Fresh pvt investmentFurther, in recent years companies have realised that acquisition of stressed assets referred to NCLT is an easier route for expanding capacities than building new ones. This coupled with the Demonetisation and introduction of GST led to a fall in fresh investment during FY17 & FY18. However, the announcement of a couple of mega projects saw investment bouncing back to a record level in recent years in FY19. The year saw announcement of 2,971 private projects worth Rs 6,77,510 crore.

The slowdown during FY17 & FY18 pulled down the overall growth rate of private investment to 55.6 percent during FY15-19, while the overall fresh investment grew at 106.7 percent during the same period.

Government peddling the projex cycle

While policy paralysis affected announcement of the Central government-sponsored projects severely during the last couple of years of UPA-II, the subsequent five years (FY15-19) saw the Central government committing more funds towards infrastructure projects. During FY15-19, 8,085 new projects worth Rs 19,96,162 crore were announced by the Central government-owned agencies. Most of the new investments were seen in the Railways, Roadways and Urban Infrastructure projects.

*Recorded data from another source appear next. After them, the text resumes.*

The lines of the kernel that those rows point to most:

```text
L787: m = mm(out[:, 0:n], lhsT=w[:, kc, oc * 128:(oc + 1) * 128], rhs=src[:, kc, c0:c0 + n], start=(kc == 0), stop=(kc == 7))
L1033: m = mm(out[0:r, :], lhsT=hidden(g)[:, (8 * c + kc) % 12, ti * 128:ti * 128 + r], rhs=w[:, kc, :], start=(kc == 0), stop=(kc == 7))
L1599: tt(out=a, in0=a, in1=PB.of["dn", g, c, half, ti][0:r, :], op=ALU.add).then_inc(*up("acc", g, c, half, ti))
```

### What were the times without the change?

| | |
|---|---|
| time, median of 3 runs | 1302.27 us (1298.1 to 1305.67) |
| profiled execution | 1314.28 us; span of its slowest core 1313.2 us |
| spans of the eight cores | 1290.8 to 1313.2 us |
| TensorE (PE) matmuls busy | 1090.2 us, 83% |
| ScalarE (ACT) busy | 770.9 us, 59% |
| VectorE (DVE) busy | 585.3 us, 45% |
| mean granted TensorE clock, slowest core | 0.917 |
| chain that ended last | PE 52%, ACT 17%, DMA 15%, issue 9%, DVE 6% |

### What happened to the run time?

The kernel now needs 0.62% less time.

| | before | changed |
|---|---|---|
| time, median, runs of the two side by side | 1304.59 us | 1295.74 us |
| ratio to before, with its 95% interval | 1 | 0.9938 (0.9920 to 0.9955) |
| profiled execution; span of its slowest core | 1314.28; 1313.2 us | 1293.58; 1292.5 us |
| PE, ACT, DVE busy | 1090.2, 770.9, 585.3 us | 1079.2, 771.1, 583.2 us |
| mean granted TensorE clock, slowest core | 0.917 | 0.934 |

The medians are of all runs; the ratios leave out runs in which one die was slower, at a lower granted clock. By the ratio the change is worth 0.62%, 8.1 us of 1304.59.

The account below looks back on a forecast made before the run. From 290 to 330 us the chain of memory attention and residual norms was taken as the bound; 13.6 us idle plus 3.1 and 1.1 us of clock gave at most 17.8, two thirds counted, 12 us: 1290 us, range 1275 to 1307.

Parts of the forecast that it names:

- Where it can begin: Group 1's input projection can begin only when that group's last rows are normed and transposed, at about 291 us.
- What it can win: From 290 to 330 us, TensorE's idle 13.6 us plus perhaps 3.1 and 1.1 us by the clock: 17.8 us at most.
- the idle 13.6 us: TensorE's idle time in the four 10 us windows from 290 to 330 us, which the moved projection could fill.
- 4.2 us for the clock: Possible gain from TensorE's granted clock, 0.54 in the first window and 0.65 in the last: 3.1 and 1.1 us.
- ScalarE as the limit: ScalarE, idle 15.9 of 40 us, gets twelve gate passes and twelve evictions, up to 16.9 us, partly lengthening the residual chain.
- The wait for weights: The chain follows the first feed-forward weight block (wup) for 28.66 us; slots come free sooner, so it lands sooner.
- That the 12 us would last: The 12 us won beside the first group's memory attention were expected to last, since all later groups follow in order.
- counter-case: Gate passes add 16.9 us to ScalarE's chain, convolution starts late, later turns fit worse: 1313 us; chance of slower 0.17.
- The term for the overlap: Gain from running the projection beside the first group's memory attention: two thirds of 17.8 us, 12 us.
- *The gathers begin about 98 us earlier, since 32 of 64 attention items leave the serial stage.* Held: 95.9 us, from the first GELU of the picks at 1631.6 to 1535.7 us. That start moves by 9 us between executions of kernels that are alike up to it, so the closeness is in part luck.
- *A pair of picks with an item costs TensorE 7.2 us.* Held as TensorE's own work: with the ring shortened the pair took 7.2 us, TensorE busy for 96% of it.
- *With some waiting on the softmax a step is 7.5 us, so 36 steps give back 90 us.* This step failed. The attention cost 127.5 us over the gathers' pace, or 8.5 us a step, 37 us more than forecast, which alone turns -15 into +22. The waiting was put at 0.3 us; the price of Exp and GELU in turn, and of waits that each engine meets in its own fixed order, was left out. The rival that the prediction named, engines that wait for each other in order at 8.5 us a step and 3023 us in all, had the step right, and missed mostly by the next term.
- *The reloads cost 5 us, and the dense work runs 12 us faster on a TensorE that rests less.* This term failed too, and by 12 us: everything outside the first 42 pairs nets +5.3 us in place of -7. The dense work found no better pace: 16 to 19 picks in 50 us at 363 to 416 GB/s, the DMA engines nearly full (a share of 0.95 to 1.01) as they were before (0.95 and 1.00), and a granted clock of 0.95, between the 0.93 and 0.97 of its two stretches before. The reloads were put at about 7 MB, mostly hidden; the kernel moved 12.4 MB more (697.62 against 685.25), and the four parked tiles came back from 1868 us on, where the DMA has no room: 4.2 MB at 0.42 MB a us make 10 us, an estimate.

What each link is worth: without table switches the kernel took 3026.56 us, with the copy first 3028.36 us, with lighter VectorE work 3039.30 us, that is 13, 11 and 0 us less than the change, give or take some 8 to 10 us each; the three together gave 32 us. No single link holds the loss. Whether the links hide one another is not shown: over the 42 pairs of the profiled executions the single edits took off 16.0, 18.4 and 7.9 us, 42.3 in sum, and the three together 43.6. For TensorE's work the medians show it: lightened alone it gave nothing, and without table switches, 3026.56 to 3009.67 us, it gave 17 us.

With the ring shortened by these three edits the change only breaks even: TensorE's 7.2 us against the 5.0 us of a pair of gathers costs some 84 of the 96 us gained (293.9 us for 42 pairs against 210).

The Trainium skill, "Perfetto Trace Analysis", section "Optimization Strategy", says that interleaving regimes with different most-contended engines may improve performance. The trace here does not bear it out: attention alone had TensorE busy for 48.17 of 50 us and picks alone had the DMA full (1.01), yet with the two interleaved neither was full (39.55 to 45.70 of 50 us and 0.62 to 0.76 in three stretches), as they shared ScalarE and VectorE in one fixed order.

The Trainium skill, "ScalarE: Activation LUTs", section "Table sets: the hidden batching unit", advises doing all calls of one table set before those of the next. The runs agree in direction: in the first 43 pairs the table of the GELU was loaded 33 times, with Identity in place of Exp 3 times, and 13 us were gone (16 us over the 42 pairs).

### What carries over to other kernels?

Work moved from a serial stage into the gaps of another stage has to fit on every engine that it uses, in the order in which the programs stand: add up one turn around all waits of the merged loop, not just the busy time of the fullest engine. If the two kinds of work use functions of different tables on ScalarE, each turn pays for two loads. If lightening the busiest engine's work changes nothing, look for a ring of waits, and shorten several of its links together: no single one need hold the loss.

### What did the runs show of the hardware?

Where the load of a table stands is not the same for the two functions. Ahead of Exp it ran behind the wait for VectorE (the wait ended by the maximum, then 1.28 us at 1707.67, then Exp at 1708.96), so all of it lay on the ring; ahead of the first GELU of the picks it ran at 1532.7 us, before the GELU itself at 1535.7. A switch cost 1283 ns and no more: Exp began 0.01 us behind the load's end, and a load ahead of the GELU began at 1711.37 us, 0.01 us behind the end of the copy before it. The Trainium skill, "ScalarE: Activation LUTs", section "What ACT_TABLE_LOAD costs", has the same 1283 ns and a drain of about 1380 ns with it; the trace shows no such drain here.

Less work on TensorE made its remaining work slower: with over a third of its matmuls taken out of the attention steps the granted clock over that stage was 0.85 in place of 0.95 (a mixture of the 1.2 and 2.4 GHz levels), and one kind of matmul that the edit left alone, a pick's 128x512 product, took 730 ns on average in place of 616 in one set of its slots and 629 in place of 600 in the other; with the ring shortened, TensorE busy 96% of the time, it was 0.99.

Similar buoyancy was seen at the state level too. During the FY15-19 period, 27,745 new projects worth Rs 17,18,275 crore were announced by state-owned agencies. The preceding five years had seen announcement of 22,697 new projects worth Rs 7,68,926 crore. At state level, fresh investments were seen in the Roadways, Community Services, Water Supply Schemes and Irrigation sectors.

Top three states maintain their Supremacy

The trends in fresh investment in lustrum FY15-19 as compared with lustrum FY10-14 revealed that among the major states the top three – Maharashtra, Andhra Pradesh and Gujarat — maintained their respective ranks. Karnataka (from 9th position to 4th position), Rajasthan (from 11th to 9th position) and Uttar Pradesh (from 8th position to 6th position) improved their rankings.

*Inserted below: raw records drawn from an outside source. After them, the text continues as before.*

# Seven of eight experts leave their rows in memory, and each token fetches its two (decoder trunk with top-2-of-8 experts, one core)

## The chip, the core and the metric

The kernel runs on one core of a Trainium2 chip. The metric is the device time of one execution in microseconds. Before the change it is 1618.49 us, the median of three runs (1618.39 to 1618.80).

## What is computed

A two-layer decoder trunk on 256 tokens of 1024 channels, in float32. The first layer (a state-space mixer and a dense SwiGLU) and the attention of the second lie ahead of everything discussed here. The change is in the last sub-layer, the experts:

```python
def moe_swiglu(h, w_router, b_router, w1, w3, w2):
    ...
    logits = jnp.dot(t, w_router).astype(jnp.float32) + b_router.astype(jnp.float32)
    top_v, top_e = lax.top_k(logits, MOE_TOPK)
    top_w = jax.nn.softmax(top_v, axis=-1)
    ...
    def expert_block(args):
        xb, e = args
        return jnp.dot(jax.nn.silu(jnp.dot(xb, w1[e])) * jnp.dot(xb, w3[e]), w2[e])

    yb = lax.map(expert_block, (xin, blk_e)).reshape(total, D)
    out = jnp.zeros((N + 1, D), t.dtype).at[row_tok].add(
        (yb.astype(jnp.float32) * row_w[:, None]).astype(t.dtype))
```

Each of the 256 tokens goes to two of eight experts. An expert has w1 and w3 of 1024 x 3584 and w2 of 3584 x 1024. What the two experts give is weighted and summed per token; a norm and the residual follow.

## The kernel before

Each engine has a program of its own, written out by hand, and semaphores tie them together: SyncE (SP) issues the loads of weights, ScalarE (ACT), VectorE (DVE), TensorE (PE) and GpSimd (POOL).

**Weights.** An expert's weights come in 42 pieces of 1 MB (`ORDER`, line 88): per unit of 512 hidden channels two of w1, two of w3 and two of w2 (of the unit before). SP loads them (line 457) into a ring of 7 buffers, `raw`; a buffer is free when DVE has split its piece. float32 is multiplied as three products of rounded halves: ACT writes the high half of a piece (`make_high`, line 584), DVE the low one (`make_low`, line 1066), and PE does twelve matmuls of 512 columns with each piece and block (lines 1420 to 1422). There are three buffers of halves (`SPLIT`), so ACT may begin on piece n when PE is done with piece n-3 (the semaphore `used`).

Whereas major states like Bihar, Chhattisgarh, Jammu & Kashmir, Jharkhand, Kerala, Madhya Pradesh, Tamil Nadu, Uttarakhand and West Bengal saw a fall in their rankings.

Among the North-Eastern states Assam, Nagaland and Manipur improved their rankings, but Meghalaya, Mizoram, Tripura saw slippages in their rankings.

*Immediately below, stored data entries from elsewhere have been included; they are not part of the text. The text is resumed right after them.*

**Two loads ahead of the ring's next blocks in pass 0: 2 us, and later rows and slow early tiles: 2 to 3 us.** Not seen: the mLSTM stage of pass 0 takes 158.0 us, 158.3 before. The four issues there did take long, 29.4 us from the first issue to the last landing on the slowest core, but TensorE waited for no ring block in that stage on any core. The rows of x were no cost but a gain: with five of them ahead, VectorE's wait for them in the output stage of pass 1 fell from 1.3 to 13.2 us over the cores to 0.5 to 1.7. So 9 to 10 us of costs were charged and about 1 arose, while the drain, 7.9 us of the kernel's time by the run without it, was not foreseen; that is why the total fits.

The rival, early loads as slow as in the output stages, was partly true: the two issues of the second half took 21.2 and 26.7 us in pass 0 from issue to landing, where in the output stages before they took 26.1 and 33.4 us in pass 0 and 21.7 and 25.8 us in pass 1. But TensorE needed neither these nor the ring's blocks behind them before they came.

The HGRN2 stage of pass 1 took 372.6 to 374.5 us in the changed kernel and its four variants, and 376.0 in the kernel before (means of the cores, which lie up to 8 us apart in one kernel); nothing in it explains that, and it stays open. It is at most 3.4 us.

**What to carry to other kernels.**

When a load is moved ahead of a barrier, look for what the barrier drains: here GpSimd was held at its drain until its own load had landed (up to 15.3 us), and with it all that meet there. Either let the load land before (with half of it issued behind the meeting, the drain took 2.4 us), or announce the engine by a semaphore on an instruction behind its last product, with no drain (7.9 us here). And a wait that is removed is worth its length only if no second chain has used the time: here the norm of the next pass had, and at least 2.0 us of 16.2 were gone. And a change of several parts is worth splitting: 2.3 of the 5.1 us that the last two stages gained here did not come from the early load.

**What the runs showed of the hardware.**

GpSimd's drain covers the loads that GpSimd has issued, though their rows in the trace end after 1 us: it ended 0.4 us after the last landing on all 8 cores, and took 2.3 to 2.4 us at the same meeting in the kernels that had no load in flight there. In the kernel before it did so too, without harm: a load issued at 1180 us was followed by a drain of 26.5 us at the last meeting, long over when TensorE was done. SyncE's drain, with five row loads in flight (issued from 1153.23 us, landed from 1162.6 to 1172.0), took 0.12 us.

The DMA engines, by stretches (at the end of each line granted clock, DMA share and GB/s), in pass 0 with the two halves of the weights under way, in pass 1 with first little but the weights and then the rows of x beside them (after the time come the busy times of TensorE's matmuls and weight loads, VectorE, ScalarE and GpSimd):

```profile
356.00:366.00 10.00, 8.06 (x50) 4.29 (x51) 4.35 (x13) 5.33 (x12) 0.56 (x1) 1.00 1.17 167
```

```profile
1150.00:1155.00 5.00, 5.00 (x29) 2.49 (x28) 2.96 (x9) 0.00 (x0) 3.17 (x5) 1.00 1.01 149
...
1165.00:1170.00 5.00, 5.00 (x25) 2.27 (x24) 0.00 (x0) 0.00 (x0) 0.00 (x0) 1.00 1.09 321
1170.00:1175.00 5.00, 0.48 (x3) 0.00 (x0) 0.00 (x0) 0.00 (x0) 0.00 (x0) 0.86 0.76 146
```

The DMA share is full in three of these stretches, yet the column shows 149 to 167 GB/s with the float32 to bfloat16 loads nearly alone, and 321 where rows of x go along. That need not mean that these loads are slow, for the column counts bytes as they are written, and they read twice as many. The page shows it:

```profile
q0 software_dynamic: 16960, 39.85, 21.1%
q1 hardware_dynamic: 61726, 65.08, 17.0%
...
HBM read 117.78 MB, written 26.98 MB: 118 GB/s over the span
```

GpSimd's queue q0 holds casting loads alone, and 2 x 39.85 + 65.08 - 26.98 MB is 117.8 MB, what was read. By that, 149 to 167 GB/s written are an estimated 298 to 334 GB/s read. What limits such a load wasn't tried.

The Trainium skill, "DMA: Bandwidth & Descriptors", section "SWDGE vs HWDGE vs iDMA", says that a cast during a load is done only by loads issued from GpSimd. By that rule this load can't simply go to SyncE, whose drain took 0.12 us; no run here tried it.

No doubt the Projects Today Survey reveals a healthy increase in overall fresh investment in the five-year period FY15-19, but the sharp fall in the number of new projects in the Manufacturing and Power sectors and falling project execution ratio suggests that project developers in the Private sector are not yet ready to commit fresh investment on a consistent basis. Delays in clearances at the Central and state levels and issues like availability of land and finance have forced them to hold back their expansion plans. They would rather look for acquisition of stressed assets to expand their capacities than setting up new units.

The creation of new jobs would happen only if increased investment fructifies in the Manufacturing, Infrastructure and Construction sectors. Barring Infrastructure, the Manufacturing and Construction sectors are dominated by private players and they would commit fresh investments only if the investment environment looks comfortable.

The new government, which would assume office in June 2019, should do the following to prop up the project investment activities in India.

  • Extend additional help to the Manufacturing and Construction sectors through policy measures.
  • Further, enhance the pace of project clearances, especially at the state level.
  • Increase the pace of NCLT hearings, so that the distressed assets could find new owners and lenders get their money back.
  • Continue infrastructure building with increased vigour. Involve more and more private developers in Road, Rail, Port and Airport building.
  • Address the issues faced by both thermal and solar power projects at the earliest.
  • Set up a robust farmer support system to avoid the periodical farm-distress the country witnesses.
  • Set up a robust project monitoring mechanism to ensure time-bound execution of critical infrastructure and mega projects in the Manufacturing, Mining and Power sectors.